Il
PD, gli altri partiti….. e l’ambiente
Leggo in
articoli di giornali e su pubblici manifesti la netta presa di posizione del
Partito Democratico (PD) savonese contro la ventilata ipotesi di installazione
di un nuovo gruppo a carbone (460 MW) nella centrale elettrica di Vado
Ligure.
Mi
compiaccio dell’iniziativa e francamente ne sono anche un po’ stupito perché la
dirigenza savonese dell’allora D.S. negli anni 2003-2006 (segreteria Miceli) è
sempre stata favorevole al carbone. Ha sponsorizzato la costruzione della
centrale a carbone sul sito di Ferrania, sostenendone la fattibilità e la
necessità con una serie di (insostenibili) luoghi comuni di esponenti politici e
sindacali di quel partito come da documenti a mie mani.

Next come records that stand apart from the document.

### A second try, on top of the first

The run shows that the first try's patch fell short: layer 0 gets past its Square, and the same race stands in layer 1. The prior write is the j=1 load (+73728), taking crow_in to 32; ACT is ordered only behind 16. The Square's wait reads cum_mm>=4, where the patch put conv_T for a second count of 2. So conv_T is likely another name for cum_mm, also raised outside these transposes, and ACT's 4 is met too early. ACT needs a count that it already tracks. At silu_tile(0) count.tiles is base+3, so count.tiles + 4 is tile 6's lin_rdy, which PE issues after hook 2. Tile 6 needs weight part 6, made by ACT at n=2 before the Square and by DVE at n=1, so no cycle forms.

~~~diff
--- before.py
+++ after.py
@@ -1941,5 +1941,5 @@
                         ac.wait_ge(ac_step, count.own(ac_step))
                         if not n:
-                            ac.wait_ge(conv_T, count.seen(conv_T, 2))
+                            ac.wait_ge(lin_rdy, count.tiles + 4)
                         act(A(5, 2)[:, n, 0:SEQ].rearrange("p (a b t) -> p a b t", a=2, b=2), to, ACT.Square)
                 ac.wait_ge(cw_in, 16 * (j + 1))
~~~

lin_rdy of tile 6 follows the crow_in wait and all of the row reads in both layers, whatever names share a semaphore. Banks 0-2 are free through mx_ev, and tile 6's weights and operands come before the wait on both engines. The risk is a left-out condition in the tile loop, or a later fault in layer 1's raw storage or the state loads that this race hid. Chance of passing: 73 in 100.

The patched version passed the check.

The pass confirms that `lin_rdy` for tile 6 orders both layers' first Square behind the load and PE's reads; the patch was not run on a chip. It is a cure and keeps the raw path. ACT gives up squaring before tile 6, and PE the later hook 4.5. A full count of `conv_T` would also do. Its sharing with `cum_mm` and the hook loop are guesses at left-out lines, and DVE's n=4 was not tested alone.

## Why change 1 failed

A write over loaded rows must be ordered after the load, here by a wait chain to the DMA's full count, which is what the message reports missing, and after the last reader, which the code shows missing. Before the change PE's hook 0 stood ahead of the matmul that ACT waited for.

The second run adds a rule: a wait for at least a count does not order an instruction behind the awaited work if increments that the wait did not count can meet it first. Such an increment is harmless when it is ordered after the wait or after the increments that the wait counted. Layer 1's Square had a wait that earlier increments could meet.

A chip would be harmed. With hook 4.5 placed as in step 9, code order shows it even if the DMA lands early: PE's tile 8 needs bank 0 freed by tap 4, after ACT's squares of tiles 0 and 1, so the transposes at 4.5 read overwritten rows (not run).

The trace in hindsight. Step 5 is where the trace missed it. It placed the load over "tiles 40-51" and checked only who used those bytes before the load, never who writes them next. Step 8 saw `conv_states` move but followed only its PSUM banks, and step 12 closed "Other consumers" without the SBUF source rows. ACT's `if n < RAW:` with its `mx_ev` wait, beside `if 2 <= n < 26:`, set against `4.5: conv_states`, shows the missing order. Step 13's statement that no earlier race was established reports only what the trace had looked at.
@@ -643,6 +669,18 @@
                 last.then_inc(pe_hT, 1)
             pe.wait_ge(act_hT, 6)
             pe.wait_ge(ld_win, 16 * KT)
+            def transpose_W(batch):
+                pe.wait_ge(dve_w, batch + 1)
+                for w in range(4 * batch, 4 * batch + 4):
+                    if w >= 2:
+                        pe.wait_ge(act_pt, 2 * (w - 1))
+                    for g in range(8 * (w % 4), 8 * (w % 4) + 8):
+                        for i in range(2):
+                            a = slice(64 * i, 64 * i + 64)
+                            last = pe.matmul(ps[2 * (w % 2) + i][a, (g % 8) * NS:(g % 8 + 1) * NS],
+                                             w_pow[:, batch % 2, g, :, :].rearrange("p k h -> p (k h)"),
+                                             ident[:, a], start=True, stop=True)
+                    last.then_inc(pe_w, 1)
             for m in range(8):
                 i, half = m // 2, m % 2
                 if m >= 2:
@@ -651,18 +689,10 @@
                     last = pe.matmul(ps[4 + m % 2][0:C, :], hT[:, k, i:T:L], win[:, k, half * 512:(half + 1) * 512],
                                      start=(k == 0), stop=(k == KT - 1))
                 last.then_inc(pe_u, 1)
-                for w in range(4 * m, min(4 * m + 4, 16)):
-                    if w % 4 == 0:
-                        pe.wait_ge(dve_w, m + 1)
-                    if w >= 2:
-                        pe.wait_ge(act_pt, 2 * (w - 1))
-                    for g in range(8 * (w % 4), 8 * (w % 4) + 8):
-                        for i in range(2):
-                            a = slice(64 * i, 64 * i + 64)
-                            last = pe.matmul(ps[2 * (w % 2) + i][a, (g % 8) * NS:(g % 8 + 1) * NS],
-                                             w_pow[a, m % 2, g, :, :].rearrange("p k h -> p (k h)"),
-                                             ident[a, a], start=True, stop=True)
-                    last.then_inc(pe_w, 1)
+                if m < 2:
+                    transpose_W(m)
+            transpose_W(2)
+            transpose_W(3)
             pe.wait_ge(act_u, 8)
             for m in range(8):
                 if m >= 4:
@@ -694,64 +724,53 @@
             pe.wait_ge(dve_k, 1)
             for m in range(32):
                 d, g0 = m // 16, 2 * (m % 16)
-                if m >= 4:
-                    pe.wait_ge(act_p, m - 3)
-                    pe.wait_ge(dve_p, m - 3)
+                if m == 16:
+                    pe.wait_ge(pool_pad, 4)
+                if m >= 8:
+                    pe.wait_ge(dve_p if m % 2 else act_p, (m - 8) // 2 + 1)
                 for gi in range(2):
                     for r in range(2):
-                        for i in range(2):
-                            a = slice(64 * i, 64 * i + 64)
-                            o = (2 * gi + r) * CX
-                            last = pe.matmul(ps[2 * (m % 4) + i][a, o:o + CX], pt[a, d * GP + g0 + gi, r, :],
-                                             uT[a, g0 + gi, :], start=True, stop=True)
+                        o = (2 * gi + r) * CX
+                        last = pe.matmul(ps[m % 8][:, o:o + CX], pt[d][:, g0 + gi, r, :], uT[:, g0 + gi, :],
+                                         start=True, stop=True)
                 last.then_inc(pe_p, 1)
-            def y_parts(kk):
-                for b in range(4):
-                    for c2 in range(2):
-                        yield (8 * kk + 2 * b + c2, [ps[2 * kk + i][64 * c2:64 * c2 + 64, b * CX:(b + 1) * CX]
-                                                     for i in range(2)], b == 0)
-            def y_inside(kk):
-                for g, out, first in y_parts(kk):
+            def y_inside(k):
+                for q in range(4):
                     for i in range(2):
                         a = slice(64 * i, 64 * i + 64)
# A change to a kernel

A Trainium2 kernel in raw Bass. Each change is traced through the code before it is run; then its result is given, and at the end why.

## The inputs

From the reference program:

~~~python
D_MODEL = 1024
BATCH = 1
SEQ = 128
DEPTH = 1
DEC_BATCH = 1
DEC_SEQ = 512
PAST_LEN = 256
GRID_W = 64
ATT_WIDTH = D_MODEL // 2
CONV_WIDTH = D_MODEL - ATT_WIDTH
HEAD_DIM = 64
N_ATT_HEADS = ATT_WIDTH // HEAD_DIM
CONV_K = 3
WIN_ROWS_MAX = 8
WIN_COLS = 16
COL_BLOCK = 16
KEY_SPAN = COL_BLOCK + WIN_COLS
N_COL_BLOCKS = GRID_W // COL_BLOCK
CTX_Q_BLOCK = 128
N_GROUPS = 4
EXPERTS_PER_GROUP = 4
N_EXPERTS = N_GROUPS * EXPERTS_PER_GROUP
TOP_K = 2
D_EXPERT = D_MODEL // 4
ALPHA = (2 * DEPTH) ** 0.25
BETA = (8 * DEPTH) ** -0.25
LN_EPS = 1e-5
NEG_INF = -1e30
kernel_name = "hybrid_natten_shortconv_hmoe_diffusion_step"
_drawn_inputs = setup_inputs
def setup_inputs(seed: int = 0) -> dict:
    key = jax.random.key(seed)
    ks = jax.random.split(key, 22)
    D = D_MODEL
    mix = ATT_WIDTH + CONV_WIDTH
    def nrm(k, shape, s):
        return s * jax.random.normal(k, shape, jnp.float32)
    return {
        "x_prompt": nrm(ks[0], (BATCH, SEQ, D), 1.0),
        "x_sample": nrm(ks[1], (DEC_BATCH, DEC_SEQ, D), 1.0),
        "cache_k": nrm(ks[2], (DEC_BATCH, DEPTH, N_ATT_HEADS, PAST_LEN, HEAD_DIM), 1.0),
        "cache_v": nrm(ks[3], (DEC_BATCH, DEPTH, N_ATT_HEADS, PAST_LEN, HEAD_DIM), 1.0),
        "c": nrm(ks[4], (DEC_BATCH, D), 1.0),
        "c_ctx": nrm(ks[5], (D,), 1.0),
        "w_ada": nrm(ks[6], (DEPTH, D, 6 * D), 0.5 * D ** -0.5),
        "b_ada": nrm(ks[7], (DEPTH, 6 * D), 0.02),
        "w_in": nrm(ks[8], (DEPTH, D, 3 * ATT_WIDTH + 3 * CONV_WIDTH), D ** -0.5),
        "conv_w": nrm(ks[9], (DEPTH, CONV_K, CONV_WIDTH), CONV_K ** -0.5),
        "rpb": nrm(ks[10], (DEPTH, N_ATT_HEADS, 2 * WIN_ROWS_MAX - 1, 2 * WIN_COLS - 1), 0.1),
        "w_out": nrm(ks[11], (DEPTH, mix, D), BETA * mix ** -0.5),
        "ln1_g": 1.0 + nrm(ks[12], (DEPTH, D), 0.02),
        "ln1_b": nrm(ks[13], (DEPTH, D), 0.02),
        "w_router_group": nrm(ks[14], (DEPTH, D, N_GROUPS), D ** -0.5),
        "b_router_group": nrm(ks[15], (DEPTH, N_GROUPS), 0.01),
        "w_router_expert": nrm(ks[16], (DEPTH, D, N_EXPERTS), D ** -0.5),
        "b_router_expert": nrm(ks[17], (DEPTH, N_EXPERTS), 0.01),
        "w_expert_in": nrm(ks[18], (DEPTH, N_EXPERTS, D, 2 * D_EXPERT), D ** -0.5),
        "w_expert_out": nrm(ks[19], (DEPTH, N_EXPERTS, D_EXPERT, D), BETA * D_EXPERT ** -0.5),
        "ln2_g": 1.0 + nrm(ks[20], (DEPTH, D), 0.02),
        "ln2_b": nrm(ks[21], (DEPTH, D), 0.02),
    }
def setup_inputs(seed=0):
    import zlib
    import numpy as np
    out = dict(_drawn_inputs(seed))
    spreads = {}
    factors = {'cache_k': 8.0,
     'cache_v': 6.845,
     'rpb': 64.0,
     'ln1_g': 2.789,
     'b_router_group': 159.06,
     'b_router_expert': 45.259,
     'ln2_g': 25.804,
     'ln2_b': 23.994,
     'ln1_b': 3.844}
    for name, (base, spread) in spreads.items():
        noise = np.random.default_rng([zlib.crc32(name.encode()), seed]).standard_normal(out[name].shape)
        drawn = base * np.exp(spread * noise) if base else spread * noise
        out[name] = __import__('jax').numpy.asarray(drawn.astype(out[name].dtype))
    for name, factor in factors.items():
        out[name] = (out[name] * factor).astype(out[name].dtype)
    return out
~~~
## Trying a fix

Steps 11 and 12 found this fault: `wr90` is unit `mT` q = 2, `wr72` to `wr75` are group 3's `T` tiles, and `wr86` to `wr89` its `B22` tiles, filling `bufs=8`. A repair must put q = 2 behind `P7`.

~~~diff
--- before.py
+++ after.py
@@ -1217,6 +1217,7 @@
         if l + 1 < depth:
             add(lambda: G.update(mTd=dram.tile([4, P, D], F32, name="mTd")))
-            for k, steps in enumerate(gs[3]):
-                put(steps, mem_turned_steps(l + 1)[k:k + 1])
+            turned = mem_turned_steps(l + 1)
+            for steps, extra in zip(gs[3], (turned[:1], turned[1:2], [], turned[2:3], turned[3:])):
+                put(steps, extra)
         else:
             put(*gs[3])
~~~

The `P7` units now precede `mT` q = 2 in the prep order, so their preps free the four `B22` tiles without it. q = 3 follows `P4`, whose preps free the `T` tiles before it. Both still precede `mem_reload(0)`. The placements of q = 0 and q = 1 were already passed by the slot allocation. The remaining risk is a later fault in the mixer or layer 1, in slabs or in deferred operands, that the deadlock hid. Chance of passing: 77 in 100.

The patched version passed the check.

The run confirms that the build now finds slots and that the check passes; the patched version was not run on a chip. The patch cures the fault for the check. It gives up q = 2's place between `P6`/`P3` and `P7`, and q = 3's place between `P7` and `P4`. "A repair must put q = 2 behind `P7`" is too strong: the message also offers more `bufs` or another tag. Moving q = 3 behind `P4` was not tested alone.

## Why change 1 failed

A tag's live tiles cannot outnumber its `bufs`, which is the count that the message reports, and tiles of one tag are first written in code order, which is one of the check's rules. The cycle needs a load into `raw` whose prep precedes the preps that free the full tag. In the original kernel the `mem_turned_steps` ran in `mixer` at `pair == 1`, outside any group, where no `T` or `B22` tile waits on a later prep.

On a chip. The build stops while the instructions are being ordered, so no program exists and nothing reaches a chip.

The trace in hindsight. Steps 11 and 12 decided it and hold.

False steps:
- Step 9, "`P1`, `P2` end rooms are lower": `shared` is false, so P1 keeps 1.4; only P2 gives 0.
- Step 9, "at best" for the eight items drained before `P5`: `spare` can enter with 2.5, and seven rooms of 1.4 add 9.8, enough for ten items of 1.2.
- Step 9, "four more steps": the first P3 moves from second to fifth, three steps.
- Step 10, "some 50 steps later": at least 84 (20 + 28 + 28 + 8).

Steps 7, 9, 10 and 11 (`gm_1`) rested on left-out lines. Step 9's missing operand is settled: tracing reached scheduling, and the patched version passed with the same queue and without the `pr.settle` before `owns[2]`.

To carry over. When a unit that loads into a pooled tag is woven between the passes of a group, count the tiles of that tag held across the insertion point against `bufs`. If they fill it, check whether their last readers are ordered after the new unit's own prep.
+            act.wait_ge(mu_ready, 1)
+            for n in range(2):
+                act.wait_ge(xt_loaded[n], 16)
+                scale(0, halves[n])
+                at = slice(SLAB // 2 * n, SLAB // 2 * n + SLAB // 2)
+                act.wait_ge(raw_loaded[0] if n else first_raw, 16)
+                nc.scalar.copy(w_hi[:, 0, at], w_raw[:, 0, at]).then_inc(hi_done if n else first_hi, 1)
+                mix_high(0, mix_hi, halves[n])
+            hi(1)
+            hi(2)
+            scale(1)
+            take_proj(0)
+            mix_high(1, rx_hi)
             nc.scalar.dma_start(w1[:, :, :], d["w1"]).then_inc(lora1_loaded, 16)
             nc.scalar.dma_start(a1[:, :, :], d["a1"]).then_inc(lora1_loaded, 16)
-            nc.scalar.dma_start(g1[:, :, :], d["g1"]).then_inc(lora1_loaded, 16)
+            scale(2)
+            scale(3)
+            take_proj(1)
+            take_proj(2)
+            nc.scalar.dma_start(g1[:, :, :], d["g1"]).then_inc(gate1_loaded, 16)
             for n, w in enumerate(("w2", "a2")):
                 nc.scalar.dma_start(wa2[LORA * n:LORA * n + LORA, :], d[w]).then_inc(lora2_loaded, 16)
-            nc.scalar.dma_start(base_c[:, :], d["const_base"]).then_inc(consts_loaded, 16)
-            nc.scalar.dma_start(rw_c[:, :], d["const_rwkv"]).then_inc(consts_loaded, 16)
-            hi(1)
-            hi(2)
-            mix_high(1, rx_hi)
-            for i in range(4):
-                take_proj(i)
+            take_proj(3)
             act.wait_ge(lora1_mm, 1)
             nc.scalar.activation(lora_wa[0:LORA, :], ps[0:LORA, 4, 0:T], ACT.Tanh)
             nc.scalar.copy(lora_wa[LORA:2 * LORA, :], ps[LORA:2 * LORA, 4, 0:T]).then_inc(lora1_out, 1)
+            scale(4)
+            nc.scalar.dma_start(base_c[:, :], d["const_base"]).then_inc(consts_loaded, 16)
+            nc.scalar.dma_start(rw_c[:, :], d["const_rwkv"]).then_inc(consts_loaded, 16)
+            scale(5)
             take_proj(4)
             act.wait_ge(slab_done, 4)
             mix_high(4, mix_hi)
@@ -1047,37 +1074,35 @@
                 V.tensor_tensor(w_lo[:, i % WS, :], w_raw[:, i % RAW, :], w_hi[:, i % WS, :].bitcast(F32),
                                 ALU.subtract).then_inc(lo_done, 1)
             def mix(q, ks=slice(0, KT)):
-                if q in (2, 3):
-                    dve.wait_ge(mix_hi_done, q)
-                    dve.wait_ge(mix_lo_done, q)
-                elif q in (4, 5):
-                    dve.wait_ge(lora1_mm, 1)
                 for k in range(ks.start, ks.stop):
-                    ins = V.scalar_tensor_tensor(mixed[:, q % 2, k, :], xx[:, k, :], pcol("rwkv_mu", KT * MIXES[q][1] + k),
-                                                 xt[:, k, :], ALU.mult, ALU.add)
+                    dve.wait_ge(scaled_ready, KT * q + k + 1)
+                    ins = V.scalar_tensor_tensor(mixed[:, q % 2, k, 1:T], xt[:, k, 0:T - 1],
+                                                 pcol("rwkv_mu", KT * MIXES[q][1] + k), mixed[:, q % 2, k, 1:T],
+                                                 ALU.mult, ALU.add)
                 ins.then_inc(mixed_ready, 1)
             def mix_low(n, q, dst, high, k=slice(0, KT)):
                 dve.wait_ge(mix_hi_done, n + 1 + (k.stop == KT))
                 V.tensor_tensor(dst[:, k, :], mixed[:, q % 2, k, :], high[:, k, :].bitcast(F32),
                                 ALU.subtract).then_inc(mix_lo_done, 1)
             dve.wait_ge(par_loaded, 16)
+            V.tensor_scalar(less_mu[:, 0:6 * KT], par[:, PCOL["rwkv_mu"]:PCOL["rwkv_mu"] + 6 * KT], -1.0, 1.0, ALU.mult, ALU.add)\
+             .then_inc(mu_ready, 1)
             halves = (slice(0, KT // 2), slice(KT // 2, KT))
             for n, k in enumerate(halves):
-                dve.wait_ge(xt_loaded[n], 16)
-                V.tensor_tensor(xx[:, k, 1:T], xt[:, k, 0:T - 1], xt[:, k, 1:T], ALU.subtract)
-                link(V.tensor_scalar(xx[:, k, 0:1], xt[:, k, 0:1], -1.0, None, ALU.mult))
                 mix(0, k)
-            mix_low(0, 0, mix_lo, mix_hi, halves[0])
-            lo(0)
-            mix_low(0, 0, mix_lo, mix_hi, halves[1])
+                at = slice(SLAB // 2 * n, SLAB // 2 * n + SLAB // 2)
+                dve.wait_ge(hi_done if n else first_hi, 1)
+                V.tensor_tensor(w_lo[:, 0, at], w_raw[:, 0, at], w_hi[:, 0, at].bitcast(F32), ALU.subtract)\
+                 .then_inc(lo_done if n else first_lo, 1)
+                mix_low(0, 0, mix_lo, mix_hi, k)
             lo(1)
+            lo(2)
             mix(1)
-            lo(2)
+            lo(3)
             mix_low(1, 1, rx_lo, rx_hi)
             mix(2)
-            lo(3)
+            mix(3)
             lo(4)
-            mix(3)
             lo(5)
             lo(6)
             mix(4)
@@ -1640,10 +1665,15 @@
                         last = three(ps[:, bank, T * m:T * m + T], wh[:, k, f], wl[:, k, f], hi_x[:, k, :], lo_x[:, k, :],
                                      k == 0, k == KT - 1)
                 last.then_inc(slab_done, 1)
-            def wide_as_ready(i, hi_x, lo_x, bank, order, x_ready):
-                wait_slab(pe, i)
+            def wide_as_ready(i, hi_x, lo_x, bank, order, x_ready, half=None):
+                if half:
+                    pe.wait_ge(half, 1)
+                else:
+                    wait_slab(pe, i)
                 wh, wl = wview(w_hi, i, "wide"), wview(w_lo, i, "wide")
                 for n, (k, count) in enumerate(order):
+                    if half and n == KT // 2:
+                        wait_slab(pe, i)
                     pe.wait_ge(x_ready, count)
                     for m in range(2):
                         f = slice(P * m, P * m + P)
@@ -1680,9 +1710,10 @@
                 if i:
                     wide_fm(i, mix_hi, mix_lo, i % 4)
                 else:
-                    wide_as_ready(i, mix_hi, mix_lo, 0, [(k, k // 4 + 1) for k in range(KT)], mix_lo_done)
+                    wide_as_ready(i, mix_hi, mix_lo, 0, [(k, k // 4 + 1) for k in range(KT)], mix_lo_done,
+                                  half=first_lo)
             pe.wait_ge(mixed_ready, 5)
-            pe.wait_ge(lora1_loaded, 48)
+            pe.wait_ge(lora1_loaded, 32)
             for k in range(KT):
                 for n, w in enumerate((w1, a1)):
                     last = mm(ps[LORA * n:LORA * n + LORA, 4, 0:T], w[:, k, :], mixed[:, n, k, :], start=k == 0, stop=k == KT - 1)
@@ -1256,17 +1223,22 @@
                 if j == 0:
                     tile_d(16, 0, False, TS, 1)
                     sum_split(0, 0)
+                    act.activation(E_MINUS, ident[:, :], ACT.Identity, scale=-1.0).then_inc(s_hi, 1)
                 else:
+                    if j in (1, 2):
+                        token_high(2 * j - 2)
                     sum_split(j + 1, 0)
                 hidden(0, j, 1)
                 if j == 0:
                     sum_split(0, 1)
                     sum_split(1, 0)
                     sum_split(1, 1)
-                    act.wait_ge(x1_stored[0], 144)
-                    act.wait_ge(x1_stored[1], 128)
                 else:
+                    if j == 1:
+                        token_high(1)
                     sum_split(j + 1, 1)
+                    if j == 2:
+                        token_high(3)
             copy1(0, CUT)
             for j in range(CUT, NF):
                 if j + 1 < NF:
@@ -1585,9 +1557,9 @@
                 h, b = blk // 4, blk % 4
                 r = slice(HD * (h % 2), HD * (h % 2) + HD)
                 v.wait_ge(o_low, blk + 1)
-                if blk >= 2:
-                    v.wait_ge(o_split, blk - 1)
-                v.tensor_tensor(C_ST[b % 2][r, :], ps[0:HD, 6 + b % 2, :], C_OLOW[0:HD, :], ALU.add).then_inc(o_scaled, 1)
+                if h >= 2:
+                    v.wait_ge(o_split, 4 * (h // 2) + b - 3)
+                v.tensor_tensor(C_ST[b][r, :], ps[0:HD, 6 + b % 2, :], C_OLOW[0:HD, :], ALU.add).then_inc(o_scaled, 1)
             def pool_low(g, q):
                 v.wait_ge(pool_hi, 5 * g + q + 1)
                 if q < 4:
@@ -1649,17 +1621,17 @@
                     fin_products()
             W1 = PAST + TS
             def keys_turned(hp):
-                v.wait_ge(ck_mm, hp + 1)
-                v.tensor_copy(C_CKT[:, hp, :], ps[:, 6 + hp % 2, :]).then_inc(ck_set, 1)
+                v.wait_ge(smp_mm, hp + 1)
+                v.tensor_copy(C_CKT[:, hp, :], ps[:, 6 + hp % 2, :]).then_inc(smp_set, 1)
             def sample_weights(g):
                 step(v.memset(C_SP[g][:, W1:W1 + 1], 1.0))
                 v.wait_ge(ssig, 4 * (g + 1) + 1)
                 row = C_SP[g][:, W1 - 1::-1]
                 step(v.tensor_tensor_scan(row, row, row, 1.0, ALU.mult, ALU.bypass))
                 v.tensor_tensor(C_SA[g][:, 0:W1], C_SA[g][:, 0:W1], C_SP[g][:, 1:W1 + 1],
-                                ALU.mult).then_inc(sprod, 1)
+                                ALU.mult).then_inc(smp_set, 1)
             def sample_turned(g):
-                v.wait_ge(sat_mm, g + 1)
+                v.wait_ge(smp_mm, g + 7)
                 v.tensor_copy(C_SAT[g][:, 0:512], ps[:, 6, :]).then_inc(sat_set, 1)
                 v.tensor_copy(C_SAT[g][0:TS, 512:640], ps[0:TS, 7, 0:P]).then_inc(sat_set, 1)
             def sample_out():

Personalmente e per la carica politica in allora rivestita, mi sono sempre
opposto a quell’impostazione; ora prendo atto del pur tardivo ravvedimento e……
meglio tardi che mai.
Vi è però
un altro tema forse ancora più caldo e di pari, se non maggiore, preoccupazione
ambientale poiché non si tratta di un’ipotesi ma della triste realtà di
inquinamento quotidiano che riguarda il territorio valbormidese e quello
circostante
Mi
riferisco all’irrisolto e incontrollato problema dell’inquinamento prodotto
dall’Italiana Coke; problema grave sul quale sarebbe opportuno che per coerenza
politica, ruolo sociale ed amministrativo il P.D. valbormidese e savonese si
esprimesse con altrettanta decisione e chiarezza.
Nessuno
chiede la chiusura del sito produttivo ma si esige semplicemente il controllo
certo e costante delle emissioni atmosferiche per evitare abusi, garantire il
rispetto dei valori ambientali compatibili, il rispetto e la tutela della salute
di cittadini e lavoratori.
Capisco
che a Vado sia necessario ricuperare lo svanito consenso elettorale malamente
perso proprio sui temi ambientali, ma in Valbormida ne va della salute pubblica,
della credibilità di amministratori e amministrazioni di centro-sinistra
per evitare nuovi ruzzoloni elettorali.
I
Cittadini della Valbormida sono in attesa che il P.D. in primis, ma anche gli
altri partiti di centro e di destra che nel merito perseverano in un assordante
silenzio, escano dall’ambiguità esprimendo con chiarezza le proprie posizioni.